Microsoft has announced that it now holds a 27 percent stake in OpenAI, clearing its path to pivot into a “for profit” corporate model. On Tuesday, OpenAI announced it has finalized its restructure giving its nonprofit foundation ultimate control over its commercial, for-profit operations. The Windows-maker said it supports OpenAI’s for-profit arm which is a public benefit corporation called OpenAI Group PBC.
Microsoft now retains roughly 27 percent of the PBC arm, valued at $135 billion, it said in an official statement on Tuesday.
“Microsoft’s IP rights now exclude OpenAI’s consumer hardware. OpenAI can now jointly develop some products with third parties. OpenAI can now provide API access to US government national security customers, regardless of the cloud provider,” the software giant said.
OpenAI was founded as a non-profit AI firm in 2015 by 11 co-founders including its present Sam Altman and Elon Musk among others. In 2019, OpenAI managed to raise a billion dollars from Microsoft — a financial commitment that later expanded to become a multi-year funding deal intended to run until 2030. In exchange Microsoft got access to OpenAI’s advanced AI models and the deal to serve as its cloud provider.

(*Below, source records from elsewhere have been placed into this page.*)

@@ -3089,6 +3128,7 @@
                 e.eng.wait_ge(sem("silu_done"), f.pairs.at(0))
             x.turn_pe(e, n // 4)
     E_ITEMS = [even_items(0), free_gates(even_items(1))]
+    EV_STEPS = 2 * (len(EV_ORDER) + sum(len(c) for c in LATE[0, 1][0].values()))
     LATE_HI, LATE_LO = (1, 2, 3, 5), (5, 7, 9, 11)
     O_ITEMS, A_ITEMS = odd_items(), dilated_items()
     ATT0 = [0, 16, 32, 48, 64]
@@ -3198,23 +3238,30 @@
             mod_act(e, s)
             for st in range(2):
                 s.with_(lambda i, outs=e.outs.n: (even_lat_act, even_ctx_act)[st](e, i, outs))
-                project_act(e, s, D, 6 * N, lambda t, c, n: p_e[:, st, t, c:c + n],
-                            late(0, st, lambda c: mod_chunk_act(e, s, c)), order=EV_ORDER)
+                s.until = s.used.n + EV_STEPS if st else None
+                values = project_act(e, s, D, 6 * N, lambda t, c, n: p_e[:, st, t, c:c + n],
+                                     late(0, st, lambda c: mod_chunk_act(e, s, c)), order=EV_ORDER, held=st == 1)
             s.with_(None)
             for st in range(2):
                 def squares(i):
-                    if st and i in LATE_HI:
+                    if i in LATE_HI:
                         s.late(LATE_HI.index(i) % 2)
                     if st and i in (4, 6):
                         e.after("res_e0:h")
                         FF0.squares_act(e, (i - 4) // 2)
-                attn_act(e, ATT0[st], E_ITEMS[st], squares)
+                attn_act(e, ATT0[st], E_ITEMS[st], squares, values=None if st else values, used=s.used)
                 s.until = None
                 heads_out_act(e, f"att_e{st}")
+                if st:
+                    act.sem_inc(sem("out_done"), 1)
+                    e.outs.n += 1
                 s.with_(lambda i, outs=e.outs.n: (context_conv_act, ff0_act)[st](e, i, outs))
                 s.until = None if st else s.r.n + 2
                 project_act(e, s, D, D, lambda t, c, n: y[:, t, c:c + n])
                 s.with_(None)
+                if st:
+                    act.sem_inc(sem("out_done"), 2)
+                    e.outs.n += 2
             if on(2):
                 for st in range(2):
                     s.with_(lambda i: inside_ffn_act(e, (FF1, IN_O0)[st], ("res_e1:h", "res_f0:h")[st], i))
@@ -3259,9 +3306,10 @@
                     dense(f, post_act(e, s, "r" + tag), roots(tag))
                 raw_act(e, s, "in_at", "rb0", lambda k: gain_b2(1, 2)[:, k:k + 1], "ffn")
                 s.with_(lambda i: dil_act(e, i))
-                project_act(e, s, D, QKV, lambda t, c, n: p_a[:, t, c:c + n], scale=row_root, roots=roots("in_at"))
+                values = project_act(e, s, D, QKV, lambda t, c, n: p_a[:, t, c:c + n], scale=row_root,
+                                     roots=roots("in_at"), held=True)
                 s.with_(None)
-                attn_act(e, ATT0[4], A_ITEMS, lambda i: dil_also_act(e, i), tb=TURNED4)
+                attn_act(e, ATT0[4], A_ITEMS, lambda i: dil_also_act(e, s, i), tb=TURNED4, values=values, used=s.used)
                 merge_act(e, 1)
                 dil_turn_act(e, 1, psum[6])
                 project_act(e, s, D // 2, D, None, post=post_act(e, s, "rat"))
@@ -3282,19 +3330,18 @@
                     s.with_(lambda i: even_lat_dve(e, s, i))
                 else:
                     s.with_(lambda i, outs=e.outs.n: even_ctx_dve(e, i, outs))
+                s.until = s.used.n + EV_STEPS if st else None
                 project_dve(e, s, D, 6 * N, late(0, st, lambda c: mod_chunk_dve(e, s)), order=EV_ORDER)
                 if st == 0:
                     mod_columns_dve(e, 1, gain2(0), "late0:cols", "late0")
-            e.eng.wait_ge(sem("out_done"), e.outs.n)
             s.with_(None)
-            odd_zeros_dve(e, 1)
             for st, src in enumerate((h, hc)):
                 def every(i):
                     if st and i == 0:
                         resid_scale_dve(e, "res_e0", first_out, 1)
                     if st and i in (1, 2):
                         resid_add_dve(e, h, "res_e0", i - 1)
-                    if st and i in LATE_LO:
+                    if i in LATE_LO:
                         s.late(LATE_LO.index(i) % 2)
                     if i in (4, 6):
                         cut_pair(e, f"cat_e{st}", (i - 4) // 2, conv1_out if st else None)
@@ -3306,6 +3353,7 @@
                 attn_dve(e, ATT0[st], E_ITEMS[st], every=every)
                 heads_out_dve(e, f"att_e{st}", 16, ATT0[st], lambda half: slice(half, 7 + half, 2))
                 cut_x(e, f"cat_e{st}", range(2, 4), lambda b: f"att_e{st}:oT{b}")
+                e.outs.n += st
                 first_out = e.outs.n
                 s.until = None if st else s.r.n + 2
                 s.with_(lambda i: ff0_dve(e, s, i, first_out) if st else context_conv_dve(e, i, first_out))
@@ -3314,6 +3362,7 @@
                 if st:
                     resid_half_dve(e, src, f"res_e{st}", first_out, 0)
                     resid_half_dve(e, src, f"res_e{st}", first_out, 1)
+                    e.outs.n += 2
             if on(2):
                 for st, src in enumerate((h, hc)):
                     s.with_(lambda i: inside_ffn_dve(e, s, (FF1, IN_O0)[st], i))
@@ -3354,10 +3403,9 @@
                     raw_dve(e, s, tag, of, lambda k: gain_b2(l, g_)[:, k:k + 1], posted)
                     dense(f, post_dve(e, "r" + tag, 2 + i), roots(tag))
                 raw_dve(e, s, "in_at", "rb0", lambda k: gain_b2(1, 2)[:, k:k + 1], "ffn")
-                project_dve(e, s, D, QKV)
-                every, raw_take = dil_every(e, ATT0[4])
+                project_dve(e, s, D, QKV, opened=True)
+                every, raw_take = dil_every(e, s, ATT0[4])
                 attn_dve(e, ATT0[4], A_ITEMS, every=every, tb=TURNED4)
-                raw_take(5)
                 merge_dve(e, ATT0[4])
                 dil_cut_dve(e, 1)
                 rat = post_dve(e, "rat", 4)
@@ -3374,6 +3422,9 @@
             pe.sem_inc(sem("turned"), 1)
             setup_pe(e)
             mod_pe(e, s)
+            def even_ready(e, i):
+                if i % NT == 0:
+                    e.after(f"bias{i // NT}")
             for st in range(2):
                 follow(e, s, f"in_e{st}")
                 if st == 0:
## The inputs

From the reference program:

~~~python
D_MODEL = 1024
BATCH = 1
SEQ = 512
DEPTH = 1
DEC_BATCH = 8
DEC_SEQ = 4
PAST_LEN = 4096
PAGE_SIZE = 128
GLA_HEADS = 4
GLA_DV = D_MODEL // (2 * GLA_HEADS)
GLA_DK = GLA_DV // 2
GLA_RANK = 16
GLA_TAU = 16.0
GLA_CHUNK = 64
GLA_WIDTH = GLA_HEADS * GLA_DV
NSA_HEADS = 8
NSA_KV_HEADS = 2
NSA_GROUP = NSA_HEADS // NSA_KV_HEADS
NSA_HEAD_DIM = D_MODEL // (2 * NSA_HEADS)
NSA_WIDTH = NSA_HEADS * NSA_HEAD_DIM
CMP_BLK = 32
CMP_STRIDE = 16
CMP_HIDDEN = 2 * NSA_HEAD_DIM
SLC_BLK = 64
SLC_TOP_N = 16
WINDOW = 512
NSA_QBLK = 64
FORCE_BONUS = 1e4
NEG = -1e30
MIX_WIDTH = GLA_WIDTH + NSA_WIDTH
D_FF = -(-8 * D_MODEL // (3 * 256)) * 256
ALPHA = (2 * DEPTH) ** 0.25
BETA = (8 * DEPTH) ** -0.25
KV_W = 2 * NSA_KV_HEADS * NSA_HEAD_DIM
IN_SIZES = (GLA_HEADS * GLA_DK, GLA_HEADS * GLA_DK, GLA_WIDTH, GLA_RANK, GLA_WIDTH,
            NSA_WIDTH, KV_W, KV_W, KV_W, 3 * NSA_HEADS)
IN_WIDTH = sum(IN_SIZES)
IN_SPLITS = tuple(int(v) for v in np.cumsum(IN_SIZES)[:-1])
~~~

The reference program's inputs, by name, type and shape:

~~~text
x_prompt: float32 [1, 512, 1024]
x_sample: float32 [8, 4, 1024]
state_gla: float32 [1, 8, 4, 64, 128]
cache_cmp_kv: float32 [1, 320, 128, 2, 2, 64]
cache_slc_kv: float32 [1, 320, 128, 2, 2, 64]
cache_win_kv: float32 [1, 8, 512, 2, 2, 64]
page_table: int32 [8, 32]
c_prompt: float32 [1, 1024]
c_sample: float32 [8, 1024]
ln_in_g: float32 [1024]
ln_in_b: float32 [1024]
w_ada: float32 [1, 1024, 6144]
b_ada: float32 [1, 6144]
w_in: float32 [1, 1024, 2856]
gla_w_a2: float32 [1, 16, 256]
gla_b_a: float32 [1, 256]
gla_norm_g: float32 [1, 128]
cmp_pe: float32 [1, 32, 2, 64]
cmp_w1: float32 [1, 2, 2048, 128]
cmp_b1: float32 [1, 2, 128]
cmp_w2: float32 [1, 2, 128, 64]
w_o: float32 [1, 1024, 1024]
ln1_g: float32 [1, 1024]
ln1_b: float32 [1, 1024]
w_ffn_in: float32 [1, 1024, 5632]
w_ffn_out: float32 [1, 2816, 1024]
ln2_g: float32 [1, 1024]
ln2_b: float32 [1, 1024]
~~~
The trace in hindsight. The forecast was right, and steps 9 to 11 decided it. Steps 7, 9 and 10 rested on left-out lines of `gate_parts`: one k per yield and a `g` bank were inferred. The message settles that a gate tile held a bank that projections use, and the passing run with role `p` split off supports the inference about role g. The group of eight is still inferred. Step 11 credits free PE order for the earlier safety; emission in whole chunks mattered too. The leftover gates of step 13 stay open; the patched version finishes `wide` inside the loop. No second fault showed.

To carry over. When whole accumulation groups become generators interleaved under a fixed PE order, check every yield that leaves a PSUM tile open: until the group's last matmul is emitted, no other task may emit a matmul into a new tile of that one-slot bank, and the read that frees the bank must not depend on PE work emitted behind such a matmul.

OpenAI’s valuation rose from $157 billion in October 2024 to $300 billion in April 2025 following a funding round led by SoftBank that roped-in $40 billion in investments. Altman started pitching this pivot to a for-profit model seeking funds to support AI innovation through traditional investments and not just donations.

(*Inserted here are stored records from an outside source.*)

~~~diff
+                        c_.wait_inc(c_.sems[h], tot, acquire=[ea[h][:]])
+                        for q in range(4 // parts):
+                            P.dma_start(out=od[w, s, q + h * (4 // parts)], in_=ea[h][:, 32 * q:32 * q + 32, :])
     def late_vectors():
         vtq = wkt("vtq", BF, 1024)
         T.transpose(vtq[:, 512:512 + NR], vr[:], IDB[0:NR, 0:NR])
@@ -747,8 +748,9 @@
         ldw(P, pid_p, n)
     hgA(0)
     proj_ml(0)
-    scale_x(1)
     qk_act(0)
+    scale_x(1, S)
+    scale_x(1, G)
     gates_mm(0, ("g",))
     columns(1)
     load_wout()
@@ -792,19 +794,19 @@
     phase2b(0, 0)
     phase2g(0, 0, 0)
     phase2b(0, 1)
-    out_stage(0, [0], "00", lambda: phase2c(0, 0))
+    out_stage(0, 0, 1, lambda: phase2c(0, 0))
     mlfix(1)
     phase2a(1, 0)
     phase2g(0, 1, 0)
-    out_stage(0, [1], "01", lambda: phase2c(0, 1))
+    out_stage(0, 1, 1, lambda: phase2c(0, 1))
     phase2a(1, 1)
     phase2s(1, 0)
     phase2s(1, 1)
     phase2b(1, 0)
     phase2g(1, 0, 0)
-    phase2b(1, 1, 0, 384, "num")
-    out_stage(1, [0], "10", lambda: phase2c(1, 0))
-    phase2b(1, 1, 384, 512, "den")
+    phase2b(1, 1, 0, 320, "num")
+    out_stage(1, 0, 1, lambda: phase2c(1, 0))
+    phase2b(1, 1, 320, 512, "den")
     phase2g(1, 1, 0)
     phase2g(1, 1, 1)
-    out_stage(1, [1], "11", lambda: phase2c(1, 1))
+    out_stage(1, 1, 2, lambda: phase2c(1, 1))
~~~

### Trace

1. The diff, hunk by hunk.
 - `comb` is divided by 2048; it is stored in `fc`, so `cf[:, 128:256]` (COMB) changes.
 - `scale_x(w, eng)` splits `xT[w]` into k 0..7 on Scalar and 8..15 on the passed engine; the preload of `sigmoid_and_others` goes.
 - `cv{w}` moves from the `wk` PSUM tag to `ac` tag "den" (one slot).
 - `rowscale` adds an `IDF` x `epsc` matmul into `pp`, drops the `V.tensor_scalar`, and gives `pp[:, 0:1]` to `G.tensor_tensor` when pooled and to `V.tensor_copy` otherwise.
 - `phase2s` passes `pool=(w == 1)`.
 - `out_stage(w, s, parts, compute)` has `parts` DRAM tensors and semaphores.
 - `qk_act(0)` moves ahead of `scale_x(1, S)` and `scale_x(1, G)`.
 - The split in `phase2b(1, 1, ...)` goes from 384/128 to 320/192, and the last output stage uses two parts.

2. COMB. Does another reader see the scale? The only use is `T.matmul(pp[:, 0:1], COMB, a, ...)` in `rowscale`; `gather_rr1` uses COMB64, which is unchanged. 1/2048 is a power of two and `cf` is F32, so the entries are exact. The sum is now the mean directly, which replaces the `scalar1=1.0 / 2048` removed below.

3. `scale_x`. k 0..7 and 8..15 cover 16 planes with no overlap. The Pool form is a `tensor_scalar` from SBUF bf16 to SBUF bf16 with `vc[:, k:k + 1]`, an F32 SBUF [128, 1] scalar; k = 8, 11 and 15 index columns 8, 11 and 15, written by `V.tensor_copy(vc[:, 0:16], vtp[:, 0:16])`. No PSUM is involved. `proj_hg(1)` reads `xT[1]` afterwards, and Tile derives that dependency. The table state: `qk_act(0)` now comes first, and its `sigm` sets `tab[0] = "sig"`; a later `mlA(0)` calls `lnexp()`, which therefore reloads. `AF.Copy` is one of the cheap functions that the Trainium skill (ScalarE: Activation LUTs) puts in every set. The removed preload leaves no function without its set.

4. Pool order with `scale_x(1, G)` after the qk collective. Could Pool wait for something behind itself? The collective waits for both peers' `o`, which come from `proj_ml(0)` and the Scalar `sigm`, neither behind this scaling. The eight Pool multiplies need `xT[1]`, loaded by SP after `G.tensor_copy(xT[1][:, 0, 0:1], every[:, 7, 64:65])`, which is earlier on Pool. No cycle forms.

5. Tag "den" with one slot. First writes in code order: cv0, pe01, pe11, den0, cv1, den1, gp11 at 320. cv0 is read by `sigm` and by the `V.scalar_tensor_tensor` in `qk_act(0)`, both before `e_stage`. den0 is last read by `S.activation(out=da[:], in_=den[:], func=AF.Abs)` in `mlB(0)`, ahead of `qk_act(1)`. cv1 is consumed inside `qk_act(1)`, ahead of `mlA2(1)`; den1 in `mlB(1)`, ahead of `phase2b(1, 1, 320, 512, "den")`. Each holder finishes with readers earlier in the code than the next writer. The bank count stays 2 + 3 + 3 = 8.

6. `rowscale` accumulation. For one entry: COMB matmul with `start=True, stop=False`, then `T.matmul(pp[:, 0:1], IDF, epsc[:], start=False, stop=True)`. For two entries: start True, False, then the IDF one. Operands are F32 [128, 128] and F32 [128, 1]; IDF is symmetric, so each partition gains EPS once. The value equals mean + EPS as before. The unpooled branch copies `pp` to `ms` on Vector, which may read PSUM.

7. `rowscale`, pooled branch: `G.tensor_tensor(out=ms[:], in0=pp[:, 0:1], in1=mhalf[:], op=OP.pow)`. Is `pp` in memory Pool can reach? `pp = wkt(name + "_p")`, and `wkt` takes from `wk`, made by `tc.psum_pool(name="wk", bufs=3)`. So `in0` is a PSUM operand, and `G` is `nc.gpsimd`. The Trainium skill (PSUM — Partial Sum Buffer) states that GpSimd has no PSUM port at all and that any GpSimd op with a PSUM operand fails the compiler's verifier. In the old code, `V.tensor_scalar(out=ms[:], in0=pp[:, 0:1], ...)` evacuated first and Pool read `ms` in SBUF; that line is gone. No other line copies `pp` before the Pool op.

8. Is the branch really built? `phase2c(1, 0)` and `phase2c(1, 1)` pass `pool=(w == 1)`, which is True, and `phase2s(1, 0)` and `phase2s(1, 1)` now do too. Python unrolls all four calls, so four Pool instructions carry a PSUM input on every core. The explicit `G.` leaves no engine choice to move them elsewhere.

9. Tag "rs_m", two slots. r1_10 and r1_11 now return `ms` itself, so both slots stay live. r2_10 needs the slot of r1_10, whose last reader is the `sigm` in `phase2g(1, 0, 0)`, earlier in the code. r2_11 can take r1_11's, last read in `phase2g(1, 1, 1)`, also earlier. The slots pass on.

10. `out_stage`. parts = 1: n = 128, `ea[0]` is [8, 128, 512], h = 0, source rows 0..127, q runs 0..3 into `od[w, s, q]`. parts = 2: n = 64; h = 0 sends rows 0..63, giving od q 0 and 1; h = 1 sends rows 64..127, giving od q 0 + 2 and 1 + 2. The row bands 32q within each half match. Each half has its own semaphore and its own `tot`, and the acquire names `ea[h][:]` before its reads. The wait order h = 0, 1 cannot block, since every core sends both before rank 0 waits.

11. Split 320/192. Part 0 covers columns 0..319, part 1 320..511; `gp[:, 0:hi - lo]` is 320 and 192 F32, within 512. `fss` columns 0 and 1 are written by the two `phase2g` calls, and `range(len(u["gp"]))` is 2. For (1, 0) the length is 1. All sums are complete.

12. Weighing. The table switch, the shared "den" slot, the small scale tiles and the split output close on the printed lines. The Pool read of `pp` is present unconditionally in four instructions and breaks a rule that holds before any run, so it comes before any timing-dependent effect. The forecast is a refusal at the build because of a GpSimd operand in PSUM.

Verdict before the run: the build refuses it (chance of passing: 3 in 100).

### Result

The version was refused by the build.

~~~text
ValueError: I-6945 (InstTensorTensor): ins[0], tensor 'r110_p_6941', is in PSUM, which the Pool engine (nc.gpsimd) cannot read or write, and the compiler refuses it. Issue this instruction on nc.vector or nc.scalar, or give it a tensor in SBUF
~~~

While discussions around OpenAI’s restructure were going on, the AGI clause had emerged as a crucial bone of contention.
One of the most prominent bone of contention before the parties. Under this clause, OpenAI had the right to cut off Microsoft’s access to its intellectual property if it ever developed artificial general intelligence (AGI) – a technology predicted to outperform humans at economically valuable work. Microsoft chief Satya Nadella tried to push for a complete removal of this clause, OpenAI kept backing the clause.
“Once AGI is declared by OpenAI, that declaration will now be verified by an independent expert panel. Microsoft can now independently pursue AGI alone or in partnership with third parties. If Microsoft uses OpenAI’s IP to develop AGI, prior to AGI being declared, the models will be subject to compute thresholds,” Microsoft said.
OpenAI has reiterated that it will continue to serve as Microsoft’s frontier model partner wherein the Windows-maker will have exclusive IP rights and Azure API exclusivity until AGI is achieved.